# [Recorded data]
•••••
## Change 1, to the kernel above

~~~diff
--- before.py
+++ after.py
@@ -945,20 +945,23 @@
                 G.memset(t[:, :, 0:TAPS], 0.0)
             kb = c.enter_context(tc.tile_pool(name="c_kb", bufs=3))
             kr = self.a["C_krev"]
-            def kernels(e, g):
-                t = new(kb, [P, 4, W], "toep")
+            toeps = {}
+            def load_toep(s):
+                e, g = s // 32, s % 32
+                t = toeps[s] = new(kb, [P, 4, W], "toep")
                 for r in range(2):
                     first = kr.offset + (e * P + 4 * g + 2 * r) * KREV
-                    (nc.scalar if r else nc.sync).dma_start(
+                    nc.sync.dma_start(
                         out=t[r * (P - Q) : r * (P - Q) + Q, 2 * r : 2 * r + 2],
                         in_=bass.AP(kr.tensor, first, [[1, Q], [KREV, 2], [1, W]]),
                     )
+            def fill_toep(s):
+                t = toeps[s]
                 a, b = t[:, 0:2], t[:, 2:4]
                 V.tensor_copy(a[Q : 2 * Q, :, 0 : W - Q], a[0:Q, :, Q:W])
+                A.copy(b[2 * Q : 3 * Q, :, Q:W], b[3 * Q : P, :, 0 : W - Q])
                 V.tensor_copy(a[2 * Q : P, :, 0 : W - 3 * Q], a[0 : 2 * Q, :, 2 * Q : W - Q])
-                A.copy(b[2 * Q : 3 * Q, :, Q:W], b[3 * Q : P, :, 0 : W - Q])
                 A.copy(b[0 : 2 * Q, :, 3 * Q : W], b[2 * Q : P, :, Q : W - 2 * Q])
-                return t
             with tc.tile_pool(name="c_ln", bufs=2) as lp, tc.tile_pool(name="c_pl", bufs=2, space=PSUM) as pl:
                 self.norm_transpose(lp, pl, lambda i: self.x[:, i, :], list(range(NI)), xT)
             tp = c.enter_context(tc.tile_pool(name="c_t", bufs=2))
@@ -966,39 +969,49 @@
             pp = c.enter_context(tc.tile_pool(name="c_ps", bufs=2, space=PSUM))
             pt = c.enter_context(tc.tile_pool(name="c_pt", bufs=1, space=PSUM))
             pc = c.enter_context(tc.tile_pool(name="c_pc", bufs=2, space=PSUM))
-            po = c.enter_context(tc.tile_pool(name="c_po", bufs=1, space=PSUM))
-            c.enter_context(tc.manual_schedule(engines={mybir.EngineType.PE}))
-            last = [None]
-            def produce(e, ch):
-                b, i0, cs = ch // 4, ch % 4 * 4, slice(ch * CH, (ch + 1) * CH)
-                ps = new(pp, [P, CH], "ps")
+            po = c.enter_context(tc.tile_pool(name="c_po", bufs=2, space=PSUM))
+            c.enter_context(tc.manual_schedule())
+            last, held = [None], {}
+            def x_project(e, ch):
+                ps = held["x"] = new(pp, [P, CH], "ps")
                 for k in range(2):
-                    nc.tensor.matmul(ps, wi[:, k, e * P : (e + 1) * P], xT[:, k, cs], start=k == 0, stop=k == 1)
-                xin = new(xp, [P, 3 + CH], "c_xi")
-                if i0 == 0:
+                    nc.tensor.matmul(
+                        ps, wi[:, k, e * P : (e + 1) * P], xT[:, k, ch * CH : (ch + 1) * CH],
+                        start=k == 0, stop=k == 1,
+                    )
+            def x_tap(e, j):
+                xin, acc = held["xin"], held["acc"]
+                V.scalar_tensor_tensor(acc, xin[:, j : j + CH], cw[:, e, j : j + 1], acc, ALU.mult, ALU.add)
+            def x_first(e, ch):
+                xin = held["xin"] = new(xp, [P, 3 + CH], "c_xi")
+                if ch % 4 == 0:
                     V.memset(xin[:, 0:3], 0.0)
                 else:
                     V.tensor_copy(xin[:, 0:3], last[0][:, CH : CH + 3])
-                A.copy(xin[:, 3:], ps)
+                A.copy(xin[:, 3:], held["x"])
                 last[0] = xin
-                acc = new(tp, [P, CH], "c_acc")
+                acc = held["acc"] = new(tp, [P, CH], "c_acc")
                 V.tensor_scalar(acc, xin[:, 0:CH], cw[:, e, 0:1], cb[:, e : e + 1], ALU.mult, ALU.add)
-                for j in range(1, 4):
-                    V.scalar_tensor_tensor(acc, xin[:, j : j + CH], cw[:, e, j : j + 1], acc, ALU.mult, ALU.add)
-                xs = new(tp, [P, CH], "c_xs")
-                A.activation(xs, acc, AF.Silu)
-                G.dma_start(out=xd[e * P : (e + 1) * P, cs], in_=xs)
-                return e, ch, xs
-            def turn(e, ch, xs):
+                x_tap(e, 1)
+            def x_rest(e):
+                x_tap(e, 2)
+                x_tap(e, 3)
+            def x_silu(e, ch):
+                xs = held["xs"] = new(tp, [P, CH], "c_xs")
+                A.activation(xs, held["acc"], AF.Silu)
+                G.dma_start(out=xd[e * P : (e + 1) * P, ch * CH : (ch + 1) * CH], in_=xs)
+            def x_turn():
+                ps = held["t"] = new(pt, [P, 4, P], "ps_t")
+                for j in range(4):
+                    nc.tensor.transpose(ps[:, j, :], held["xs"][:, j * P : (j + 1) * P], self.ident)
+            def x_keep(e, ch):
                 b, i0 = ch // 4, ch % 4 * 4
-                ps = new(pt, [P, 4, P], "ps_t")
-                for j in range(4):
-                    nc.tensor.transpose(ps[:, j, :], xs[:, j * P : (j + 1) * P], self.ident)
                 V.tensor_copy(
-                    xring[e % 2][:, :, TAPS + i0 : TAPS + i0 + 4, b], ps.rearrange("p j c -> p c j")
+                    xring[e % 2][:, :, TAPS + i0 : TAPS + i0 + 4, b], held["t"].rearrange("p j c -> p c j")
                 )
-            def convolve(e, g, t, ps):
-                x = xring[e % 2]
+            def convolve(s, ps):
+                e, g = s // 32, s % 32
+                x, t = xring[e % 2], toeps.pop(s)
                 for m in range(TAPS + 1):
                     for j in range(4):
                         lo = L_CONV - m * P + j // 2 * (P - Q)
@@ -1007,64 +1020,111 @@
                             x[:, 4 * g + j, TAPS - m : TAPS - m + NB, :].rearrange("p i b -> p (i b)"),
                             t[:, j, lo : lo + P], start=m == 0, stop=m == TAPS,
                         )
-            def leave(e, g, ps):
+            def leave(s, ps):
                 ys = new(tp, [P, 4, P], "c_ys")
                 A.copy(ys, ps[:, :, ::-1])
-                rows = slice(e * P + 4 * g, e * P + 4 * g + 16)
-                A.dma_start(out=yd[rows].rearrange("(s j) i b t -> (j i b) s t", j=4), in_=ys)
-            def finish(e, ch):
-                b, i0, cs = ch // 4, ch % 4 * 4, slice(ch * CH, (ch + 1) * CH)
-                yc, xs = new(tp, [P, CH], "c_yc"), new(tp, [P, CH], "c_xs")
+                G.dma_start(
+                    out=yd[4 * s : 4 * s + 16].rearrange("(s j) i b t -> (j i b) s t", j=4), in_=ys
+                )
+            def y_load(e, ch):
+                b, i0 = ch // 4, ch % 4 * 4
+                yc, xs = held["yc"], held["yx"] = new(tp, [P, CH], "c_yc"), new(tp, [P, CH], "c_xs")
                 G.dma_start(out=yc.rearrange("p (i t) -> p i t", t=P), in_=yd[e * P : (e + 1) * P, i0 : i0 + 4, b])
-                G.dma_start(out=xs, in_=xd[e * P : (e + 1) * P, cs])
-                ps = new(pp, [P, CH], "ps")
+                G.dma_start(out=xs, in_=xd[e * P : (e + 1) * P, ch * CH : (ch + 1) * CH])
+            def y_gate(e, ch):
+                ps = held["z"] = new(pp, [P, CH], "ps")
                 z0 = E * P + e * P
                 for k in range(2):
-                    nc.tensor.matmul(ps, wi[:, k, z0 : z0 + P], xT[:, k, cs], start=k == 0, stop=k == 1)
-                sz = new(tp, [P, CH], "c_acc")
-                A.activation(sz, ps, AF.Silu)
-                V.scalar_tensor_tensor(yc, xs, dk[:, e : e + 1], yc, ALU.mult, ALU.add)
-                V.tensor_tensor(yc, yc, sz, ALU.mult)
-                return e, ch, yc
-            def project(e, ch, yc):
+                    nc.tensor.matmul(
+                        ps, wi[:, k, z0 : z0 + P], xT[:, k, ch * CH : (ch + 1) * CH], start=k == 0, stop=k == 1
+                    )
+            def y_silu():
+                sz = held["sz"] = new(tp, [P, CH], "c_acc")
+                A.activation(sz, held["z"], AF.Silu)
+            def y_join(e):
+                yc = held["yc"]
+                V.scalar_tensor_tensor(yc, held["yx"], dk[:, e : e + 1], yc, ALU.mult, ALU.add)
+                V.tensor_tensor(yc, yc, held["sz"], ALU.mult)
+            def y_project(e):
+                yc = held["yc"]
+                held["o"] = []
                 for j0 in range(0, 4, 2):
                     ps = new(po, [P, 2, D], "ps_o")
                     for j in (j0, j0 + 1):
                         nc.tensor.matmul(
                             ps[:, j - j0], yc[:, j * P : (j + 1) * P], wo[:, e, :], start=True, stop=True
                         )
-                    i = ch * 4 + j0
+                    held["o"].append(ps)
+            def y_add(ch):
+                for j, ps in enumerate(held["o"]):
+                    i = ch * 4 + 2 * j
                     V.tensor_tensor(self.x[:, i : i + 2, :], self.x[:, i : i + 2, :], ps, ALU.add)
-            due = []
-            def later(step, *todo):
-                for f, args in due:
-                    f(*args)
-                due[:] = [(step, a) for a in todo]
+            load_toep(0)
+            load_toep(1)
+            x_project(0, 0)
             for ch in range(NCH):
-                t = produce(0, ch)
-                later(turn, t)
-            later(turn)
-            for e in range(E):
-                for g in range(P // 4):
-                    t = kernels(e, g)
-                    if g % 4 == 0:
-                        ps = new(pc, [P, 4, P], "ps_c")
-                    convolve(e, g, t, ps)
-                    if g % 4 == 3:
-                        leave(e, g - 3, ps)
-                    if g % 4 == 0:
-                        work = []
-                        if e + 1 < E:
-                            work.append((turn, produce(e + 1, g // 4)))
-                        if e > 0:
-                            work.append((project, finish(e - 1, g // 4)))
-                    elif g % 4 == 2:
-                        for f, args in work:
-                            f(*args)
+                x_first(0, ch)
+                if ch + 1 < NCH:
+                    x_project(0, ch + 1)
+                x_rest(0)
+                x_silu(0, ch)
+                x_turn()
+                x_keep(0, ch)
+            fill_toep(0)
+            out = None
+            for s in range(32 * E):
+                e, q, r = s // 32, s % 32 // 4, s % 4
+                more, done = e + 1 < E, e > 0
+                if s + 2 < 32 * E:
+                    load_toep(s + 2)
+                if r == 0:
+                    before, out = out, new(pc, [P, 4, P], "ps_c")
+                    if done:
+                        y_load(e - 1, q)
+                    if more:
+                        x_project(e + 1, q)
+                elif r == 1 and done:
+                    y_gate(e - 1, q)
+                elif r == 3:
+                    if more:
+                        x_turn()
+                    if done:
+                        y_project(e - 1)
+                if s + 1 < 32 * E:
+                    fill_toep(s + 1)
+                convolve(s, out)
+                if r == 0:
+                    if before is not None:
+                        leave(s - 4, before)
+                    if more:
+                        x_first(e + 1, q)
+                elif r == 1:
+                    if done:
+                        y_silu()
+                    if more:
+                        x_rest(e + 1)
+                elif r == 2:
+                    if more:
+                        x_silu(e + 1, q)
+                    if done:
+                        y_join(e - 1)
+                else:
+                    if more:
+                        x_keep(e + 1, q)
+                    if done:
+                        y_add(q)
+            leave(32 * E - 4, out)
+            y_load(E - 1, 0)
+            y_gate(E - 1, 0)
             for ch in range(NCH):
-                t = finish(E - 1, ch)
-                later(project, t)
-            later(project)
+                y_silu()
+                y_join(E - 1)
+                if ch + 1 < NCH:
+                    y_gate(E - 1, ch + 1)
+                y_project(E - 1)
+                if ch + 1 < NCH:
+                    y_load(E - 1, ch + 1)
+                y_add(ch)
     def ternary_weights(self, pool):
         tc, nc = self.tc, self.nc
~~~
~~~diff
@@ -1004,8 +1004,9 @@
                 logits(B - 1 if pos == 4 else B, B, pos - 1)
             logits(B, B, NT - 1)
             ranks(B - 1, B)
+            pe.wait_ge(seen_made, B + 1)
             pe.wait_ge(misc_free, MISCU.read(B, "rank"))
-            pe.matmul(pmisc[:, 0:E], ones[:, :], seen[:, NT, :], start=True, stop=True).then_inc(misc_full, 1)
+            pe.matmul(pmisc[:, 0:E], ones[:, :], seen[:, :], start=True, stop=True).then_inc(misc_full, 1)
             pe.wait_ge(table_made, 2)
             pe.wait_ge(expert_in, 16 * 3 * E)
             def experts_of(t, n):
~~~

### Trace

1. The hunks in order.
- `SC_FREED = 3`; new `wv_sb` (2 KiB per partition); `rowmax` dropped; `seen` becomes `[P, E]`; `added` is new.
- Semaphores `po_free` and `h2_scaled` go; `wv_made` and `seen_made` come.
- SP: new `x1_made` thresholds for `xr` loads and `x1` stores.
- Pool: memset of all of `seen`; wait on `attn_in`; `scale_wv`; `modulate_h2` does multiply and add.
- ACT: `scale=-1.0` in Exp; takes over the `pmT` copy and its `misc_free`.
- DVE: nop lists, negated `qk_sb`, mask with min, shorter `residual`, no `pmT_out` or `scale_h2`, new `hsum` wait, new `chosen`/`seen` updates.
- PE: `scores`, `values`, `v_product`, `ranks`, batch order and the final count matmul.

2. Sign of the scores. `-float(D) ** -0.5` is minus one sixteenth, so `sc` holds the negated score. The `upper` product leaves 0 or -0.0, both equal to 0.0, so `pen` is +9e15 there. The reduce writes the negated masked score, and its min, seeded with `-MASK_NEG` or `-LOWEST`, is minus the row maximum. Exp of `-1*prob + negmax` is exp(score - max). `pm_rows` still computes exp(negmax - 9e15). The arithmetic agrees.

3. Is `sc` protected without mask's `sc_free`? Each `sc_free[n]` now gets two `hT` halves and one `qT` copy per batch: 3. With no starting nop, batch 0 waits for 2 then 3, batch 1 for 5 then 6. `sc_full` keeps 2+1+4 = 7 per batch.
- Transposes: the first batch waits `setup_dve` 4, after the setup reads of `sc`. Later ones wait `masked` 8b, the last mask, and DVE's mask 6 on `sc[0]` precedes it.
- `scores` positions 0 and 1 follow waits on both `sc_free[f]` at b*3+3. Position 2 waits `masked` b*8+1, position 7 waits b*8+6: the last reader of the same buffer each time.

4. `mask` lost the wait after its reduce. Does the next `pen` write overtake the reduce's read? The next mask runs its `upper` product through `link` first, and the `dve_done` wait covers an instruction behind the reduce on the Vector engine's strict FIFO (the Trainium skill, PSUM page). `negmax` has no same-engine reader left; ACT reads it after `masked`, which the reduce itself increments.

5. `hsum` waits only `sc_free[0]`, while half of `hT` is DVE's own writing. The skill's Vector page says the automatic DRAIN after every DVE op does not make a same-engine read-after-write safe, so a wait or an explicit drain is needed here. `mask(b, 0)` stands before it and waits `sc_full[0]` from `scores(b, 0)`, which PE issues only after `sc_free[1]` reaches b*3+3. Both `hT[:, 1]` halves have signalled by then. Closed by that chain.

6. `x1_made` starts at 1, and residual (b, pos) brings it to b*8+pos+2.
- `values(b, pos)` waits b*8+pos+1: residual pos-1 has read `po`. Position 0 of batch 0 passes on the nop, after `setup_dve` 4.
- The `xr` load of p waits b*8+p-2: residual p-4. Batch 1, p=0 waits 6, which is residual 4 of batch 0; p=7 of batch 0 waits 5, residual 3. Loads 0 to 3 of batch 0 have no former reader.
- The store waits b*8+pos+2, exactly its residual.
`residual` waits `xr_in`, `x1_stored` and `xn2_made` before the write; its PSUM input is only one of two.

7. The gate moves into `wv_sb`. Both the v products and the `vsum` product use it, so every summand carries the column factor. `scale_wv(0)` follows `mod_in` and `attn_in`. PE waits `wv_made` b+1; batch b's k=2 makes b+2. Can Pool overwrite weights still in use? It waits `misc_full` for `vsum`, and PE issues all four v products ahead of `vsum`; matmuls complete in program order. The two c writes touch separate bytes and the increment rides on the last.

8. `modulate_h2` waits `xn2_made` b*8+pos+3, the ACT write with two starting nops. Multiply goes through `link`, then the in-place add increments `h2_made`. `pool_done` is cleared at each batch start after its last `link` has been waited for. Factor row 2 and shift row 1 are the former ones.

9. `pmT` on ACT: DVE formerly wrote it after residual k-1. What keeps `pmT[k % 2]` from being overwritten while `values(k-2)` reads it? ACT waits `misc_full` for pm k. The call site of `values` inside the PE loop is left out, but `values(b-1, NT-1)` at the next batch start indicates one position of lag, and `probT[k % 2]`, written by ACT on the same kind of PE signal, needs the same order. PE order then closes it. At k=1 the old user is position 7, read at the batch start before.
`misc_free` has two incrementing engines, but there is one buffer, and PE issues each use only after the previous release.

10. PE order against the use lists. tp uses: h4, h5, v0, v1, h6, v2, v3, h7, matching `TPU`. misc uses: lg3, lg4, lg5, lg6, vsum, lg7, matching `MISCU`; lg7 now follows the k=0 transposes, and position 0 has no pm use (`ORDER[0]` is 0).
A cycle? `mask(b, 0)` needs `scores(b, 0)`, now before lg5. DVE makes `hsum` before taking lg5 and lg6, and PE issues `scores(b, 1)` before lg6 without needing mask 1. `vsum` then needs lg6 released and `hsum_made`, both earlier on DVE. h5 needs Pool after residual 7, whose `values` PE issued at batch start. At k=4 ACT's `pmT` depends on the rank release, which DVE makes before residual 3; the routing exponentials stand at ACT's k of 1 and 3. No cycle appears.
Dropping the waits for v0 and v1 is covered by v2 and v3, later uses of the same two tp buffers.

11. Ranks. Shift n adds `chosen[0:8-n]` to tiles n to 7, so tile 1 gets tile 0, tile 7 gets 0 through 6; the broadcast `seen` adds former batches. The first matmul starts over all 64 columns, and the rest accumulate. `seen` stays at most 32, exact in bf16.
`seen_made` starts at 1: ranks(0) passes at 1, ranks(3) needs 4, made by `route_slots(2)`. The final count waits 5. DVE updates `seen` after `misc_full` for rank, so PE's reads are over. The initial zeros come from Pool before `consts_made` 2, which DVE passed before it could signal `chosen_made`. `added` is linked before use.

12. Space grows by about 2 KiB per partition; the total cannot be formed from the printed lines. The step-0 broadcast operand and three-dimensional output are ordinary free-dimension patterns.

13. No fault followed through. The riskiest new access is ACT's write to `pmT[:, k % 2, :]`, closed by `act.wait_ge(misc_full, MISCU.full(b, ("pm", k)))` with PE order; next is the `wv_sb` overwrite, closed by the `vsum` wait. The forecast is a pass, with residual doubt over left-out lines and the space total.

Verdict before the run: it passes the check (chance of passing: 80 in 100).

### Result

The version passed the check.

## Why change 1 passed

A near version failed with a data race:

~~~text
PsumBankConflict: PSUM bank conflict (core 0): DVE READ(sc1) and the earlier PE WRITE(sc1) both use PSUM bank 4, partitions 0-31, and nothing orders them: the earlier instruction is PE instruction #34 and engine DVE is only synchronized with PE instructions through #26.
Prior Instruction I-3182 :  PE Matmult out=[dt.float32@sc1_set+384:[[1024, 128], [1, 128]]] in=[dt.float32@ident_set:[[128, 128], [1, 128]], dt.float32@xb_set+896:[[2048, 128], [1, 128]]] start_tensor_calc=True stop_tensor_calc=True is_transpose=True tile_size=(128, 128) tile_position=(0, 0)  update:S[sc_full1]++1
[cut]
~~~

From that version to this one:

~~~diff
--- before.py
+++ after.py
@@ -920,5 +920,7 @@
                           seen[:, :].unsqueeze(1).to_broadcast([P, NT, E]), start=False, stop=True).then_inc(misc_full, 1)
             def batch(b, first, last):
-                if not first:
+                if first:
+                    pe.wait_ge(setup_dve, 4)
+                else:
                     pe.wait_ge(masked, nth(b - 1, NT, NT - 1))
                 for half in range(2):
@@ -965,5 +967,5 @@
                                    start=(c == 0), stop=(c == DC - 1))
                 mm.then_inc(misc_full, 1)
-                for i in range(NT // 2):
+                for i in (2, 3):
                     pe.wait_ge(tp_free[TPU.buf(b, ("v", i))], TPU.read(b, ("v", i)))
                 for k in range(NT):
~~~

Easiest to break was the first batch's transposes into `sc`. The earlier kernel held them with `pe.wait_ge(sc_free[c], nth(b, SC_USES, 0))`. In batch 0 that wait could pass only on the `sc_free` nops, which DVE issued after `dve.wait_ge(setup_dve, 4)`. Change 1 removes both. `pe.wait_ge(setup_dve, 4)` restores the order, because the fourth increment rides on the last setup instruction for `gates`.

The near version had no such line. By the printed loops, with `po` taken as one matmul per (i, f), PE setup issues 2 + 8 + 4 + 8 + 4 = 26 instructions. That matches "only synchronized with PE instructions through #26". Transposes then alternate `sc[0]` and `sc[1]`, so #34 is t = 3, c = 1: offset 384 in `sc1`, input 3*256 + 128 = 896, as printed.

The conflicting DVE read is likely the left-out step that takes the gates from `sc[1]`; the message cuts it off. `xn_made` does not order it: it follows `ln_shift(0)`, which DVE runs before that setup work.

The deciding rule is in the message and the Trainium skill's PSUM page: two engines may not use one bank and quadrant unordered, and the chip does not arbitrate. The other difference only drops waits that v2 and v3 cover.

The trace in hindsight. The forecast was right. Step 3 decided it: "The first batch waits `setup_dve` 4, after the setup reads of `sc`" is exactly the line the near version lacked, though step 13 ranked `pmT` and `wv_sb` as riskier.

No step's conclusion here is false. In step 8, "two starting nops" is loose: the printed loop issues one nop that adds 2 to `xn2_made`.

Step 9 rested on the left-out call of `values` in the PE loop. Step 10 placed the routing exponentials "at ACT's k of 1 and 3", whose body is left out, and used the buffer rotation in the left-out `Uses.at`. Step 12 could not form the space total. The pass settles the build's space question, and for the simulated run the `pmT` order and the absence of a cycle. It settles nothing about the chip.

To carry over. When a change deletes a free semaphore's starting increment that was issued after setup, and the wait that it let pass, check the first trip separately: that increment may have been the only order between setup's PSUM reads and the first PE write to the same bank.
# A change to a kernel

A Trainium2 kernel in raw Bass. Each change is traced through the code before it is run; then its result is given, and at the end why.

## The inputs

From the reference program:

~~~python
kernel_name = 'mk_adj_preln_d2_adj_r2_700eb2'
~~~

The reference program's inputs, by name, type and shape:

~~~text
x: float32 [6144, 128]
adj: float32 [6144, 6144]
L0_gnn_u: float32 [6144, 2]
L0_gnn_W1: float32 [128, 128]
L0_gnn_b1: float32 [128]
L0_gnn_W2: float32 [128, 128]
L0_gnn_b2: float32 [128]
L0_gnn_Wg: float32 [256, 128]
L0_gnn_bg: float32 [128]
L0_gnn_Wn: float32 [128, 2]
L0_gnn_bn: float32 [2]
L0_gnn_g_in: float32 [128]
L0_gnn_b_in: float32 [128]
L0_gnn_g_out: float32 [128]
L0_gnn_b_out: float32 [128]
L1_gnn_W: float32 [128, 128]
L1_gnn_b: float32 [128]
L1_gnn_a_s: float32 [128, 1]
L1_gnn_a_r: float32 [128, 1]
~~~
•••••
# [The problem]
Give the exact lines, and only those, from the line containing "waits b*8+pos+1: residual" through the line containing "10. PE order" in the entries above.

# [The answer]
- `values(b, pos)` waits b*8+pos+1: residual pos-1 has read `po`. Position 0 of batch 0 passes on the nop, after `setup_dve` 4.
- The `xr` load of p waits b*8+p-2: residual p-4. Batch 1, p=0 waits 6, which is residual 4 of batch 0; p=7 of batch 0 waits 5, residual 3. Loads 0 to 3 of batch 0 have no former reader.
- The store waits b*8+pos+2, exactly its residual.
`residual` waits `xr_in`, `x1_stored` and `xn2_made` before the write; its PSUM input is only one of two.

7. The gate moves into `wv_sb`. Both the v products and the `vsum` product use it, so every summand carries the column factor. `scale_wv(0)` follows `mod_in` and `attn_in`. PE waits `wv_made` b+1; batch b's k=2 makes b+2. Can Pool overwrite weights still in use? It waits `misc_full` for `vsum`, and PE issues all four v products ahead of `vsum`; matmuls complete in program order. The two c writes touch separate bytes and the increment rides on the last.

8. `modulate_h2` waits `xn2_made` b*8+pos+3, the ACT write with two starting nops. Multiply goes through `link`, then the in-place add increments `h2_made`. `pool_done` is cleared at each batch start after its last `link` has been waited for. Factor row 2 and shift row 1 are the former ones.

9. `pmT` on ACT: DVE formerly wrote it after residual k-1. What keeps `pmT[k % 2]` from being overwritten while `values(k-2)` reads it? ACT waits `misc_full` for pm k. The call site of `values` inside the PE loop is left out, but `values(b-1, NT-1)` at the next batch start indicates one position of lag, and `probT[k % 2]`, written by ACT on the same kind of PE signal, needs the same order. PE order then closes it. At k=1 the old user is position 7, read at the batch start before.
`misc_free` has two incrementing engines, but there is one buffer, and PE issues each use only after the previous release.

10. PE order against the use lists. tp uses: h4, h5, v0, v1, h6, v2, v3, h7, matching `TPU`. misc uses: lg3, lg4, lg5, lg6, vsum, lg7, matching `MISCU`; lg7 now follows the k=0 transposes, and position 0 has no pm use (`ORDER[0]` is 0).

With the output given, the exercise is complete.